| HN Mirror

Y	Hacker News new \| ask \| show \| jobs

by rayiner 2947 days ago

Generally, how it works is that there will be multiple hardware-managed ring buffers allocated in host memory, which will point to packet data which also is allocated in host memory. When a packet is received, the NIC will DMA the packet into host memory, update the descriptors in the ring buffers, and trigger an interrupt.[1] That is the point at which the kernel driver can access the packet (in host memory). See: https://www.intel.com/content/dam/www/public/us/en/documents... (section 8.3.3). By "in place" I mean it can be accessed from the location where the NIC put it.
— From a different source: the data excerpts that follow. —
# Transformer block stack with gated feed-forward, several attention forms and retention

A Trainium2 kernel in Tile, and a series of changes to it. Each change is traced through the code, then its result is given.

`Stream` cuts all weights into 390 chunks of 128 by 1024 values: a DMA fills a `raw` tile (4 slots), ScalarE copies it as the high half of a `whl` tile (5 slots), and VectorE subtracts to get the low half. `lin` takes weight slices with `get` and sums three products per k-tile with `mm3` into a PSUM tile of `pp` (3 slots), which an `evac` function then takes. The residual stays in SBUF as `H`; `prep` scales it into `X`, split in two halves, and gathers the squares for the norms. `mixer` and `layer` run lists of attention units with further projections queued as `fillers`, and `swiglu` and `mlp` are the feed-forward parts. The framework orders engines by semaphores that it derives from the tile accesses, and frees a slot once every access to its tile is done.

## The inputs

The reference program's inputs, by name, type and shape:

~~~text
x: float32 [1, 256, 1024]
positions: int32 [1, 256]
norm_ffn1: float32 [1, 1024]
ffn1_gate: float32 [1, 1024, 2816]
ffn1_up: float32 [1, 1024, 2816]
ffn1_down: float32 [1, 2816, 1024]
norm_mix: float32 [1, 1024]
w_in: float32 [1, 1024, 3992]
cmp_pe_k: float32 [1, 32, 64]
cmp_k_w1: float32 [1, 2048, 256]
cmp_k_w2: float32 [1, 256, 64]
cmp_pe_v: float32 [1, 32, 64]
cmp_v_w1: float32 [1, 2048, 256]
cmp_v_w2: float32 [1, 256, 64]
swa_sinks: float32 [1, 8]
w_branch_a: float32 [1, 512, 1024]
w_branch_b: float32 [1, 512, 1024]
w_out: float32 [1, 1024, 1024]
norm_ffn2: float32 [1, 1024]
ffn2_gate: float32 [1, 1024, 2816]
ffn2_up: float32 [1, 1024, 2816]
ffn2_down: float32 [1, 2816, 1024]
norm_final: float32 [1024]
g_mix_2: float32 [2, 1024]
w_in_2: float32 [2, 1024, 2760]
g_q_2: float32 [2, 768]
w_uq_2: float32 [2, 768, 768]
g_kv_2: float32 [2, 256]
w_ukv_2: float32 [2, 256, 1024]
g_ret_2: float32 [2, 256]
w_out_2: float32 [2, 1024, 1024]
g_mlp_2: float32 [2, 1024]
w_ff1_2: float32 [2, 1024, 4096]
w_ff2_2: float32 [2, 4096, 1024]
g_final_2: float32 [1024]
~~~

In terms of scaling with multiple CPUs, generally these days the NIC will be able to manage multiple separate ring buffers. Ring buffers can be dedicated to specific CPUs, and the NIC can distribute packets among the ring buffers (in hardware) by hashing on the packet's IP 5-tuple.[2] So long as you have packets that are distributed evenly by that mechanism (not the case when, e.g. the packets all belong to the same connection), you can scale with multiple CPUs. (Presumably the NIC can perform the distribution process in hardware at line rate.)

[1] At high packet rates, there might be an interrupt less frequently than for every packet.

[2] See section 7.1.8 of the linked manual.